↓

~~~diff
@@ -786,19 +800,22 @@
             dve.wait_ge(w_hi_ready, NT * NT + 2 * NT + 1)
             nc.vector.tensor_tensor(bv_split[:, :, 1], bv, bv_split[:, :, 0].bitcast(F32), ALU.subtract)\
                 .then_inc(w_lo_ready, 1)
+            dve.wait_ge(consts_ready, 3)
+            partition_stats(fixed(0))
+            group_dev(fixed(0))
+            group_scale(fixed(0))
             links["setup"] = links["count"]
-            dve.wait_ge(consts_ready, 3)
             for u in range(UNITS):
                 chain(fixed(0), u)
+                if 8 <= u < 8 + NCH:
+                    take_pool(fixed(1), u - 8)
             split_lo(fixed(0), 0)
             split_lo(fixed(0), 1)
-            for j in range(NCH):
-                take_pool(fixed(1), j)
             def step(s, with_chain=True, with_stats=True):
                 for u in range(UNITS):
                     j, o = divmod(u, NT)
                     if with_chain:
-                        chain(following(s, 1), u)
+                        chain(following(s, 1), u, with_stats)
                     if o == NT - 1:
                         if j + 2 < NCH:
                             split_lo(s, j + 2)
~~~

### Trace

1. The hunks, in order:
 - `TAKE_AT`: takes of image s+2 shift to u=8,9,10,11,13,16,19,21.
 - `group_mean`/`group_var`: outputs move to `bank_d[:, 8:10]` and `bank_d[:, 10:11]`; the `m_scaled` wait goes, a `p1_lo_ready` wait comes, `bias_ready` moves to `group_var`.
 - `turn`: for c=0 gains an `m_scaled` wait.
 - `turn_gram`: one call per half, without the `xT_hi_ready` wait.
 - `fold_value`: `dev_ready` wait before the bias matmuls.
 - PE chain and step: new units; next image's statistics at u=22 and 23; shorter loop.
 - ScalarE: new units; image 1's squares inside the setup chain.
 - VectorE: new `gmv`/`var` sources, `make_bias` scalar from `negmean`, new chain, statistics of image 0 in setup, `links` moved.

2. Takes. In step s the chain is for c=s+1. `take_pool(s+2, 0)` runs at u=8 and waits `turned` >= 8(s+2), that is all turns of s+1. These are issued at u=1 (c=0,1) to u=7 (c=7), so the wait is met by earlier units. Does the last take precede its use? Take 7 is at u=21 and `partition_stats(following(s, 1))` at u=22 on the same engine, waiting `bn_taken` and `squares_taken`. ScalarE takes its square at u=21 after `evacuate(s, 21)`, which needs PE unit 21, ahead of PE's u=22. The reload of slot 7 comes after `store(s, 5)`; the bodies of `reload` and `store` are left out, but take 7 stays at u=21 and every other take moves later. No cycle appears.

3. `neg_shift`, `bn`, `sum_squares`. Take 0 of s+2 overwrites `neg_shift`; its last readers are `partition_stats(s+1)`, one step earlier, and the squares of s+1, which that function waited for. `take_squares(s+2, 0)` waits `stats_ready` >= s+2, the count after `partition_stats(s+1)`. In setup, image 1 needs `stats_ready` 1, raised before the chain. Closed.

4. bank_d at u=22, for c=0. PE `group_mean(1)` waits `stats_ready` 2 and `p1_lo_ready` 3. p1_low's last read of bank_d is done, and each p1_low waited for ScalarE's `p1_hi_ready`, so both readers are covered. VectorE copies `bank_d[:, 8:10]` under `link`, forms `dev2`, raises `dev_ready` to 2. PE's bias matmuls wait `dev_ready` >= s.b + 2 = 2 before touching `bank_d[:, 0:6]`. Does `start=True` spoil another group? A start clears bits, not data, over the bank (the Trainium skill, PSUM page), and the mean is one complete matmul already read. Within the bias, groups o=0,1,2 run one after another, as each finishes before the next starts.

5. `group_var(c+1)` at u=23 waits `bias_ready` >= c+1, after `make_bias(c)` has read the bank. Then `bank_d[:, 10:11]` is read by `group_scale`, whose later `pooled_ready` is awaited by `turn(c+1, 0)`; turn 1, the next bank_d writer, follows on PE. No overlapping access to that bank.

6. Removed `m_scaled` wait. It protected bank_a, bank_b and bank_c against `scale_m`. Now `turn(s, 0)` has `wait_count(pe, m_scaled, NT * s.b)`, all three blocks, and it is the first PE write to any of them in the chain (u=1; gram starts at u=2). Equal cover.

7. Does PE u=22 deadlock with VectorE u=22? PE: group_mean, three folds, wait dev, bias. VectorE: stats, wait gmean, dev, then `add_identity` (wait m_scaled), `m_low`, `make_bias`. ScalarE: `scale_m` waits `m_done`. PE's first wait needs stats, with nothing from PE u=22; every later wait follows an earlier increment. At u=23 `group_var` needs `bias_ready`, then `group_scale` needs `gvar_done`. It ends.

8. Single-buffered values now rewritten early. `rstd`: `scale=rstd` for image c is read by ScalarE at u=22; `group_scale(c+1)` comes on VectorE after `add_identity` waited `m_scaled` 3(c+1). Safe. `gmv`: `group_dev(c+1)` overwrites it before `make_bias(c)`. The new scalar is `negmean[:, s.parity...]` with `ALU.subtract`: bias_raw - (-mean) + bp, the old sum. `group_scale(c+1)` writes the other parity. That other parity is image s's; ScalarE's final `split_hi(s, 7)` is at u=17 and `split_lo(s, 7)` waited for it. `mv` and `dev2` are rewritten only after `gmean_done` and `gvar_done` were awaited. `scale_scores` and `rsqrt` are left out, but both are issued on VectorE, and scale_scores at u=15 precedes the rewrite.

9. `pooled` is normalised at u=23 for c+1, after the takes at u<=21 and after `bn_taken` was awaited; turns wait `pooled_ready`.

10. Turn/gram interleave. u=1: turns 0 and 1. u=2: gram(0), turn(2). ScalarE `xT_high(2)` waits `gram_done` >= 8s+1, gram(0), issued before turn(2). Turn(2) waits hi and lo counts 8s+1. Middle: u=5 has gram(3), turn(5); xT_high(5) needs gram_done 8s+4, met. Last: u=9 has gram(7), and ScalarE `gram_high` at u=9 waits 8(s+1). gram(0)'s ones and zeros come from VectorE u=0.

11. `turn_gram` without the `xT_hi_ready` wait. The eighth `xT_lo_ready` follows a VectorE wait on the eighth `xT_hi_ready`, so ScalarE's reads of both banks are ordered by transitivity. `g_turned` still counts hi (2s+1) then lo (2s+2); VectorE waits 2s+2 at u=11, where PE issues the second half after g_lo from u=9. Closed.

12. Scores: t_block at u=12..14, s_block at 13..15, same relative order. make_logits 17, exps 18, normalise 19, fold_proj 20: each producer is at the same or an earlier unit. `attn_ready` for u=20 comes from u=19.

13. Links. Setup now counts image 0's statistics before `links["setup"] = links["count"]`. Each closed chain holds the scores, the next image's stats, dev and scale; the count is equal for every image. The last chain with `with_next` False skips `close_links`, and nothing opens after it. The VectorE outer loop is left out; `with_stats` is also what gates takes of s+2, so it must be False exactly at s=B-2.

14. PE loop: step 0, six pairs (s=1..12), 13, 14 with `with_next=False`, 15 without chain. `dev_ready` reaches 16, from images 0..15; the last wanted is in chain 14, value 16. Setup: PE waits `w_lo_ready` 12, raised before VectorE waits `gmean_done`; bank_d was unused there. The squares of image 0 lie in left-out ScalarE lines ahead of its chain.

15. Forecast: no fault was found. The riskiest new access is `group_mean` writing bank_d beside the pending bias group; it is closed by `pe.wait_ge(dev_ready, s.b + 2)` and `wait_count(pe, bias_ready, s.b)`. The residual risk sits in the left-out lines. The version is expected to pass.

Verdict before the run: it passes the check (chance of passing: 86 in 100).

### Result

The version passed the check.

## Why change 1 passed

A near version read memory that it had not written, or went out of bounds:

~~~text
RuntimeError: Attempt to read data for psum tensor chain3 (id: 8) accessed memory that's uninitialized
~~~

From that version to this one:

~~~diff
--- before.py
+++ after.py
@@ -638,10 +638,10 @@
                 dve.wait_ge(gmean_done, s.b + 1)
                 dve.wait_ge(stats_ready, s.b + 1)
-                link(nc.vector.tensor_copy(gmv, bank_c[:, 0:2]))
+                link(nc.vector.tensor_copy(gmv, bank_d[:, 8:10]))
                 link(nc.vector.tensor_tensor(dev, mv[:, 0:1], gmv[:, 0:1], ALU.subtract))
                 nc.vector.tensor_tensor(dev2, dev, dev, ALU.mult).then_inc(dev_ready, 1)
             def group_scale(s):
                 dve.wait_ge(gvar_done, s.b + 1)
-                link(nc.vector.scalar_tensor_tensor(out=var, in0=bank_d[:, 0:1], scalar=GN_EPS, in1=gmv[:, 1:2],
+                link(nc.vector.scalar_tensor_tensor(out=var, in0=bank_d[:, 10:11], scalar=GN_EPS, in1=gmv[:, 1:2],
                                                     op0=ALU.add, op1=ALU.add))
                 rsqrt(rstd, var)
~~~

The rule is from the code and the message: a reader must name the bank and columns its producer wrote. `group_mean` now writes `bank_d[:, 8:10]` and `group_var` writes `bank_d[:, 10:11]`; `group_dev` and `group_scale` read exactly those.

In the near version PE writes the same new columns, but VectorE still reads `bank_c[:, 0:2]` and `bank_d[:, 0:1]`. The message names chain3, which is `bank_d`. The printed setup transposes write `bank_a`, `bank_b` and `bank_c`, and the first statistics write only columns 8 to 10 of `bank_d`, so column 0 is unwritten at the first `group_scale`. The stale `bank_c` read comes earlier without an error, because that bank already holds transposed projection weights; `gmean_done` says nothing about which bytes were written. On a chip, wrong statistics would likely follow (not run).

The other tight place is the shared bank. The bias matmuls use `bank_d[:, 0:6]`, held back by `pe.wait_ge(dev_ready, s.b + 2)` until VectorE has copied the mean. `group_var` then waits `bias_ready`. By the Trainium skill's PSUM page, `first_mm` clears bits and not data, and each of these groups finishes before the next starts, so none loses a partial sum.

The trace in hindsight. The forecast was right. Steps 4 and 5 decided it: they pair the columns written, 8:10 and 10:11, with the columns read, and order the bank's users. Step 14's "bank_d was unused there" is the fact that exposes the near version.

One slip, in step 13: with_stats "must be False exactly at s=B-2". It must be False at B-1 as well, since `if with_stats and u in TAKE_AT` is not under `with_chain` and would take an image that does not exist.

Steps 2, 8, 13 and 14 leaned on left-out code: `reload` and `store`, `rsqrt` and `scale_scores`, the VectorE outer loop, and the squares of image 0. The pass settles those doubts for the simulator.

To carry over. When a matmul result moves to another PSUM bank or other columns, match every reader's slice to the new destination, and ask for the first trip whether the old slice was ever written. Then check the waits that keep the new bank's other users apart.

↑
↓

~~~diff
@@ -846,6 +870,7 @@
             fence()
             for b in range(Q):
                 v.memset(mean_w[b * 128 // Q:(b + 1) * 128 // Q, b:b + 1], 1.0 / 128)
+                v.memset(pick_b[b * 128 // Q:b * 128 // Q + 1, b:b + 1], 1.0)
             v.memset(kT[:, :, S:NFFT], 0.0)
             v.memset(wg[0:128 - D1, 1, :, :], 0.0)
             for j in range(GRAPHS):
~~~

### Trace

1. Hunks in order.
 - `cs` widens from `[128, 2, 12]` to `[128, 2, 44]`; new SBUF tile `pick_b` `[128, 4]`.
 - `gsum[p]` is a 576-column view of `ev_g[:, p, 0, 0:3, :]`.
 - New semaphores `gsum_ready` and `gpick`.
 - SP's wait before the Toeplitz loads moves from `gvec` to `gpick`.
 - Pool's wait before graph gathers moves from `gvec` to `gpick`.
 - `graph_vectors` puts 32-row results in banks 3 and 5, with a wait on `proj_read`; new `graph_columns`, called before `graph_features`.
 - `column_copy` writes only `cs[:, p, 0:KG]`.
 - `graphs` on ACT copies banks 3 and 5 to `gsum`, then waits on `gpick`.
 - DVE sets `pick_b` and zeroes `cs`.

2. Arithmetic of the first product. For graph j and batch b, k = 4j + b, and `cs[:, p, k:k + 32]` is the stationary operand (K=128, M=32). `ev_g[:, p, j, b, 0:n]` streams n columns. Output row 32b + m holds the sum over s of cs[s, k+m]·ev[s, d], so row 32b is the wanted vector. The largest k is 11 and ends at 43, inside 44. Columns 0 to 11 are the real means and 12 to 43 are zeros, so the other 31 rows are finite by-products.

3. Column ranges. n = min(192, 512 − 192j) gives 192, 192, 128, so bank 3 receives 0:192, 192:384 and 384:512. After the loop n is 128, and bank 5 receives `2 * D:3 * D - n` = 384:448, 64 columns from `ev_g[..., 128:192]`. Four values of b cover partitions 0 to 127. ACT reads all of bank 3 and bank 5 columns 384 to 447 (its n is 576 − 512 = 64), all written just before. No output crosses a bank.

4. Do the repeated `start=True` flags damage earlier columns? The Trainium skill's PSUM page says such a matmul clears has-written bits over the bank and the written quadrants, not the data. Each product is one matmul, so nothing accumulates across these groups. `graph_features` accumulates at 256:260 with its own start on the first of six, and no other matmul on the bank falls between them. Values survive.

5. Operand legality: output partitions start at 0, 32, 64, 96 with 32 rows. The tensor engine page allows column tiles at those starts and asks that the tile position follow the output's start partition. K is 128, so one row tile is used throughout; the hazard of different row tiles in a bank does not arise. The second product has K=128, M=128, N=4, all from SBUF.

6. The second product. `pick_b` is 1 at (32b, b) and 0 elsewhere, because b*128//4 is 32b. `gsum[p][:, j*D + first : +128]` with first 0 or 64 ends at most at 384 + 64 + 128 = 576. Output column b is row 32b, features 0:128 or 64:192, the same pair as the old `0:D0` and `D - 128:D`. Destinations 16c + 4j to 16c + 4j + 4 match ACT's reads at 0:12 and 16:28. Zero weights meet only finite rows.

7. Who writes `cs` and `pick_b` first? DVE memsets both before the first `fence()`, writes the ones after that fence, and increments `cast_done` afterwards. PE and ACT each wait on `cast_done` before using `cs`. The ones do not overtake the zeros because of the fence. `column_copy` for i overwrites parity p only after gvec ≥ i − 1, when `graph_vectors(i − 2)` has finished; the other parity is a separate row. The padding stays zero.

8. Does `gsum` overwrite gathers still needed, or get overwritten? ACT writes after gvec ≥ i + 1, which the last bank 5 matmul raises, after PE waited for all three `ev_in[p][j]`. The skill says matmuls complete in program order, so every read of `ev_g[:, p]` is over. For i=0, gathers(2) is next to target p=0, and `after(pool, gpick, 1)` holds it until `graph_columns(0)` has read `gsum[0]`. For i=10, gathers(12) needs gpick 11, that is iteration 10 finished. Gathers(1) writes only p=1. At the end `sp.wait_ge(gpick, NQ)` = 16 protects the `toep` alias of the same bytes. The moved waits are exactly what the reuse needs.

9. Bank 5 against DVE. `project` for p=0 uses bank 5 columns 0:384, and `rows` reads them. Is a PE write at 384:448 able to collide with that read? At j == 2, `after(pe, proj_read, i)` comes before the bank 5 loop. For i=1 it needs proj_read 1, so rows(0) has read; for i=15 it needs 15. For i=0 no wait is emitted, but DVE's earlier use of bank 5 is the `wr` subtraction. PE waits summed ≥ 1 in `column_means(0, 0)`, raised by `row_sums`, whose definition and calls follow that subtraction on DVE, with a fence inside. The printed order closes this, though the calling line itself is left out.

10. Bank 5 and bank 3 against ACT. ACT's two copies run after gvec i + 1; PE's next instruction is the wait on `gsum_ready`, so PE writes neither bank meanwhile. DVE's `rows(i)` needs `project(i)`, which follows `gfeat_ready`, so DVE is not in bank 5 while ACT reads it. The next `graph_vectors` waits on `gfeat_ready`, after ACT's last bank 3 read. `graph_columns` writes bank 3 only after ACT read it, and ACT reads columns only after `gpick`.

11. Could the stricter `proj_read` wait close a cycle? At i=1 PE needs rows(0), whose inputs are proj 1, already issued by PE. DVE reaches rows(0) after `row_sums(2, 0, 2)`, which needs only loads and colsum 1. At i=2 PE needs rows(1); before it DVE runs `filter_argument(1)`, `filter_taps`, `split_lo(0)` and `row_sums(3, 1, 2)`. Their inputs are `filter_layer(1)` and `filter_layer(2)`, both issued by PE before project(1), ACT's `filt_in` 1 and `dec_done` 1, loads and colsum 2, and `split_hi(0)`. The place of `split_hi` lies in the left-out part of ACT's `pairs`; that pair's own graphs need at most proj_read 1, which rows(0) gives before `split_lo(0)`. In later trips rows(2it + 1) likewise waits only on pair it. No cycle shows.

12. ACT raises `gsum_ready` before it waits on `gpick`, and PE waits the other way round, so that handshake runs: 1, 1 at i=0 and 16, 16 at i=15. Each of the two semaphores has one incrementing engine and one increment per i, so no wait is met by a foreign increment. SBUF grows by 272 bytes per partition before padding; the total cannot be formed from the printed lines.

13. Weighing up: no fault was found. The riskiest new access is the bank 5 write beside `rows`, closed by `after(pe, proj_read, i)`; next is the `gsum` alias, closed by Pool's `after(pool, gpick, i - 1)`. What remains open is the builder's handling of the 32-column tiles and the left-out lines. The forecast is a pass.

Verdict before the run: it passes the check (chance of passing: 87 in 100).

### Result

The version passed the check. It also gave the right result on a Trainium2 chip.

↑

_What the task requires_
Above is a listing; print exactly its lines from the one with "puts 32-row results" through the one with "3. Column ranges.", and no other lines.

_Task solution_
 - `graph_vectors` puts 32-row results in banks 3 and 5, with a wait on `proj_read`; new `graph_columns`, called before `graph_features`.
 - `column_copy` writes only `cs[:, p, 0:KG]`.
 - `graphs` on ACT copies banks 3 and 5 to `gsum`, then waits on `gpick`.
 - DVE sets `pick_b` and zeroes `cs`.

2. Arithmetic of the first product. For graph j and batch b, k = 4j + b, and `cs[:, p, k:k + 32]` is the stationary operand (K=128, M=32). `ev_g[:, p, j, b, 0:n]` streams n columns. Output row 32b + m holds the sum over s of cs[s, k+m]·ev[s, d], so row 32b is the wanted vector. The largest k is 11 and ends at 43, inside 44. Columns 0 to 11 are the real means and 12 to 43 are zeros, so the other 31 rows are finite by-products.

3. Column ranges. n = min(192, 512 − 192j) gives 192, 192, 128, so bank 3 receives 0:192, 192:384 and 384:512. After the loop n is 128, and bank 5 receives `2 * D:3 * D - n` = 384:448, 64 columns from `ev_g[..., 128:192]`. Four values of b cover partitions 0 to 127. ACT reads all of bank 3 and bank 5 columns 384 to 447 (its n is 576 − 512 = 64), all written just before. No output crosses a bank.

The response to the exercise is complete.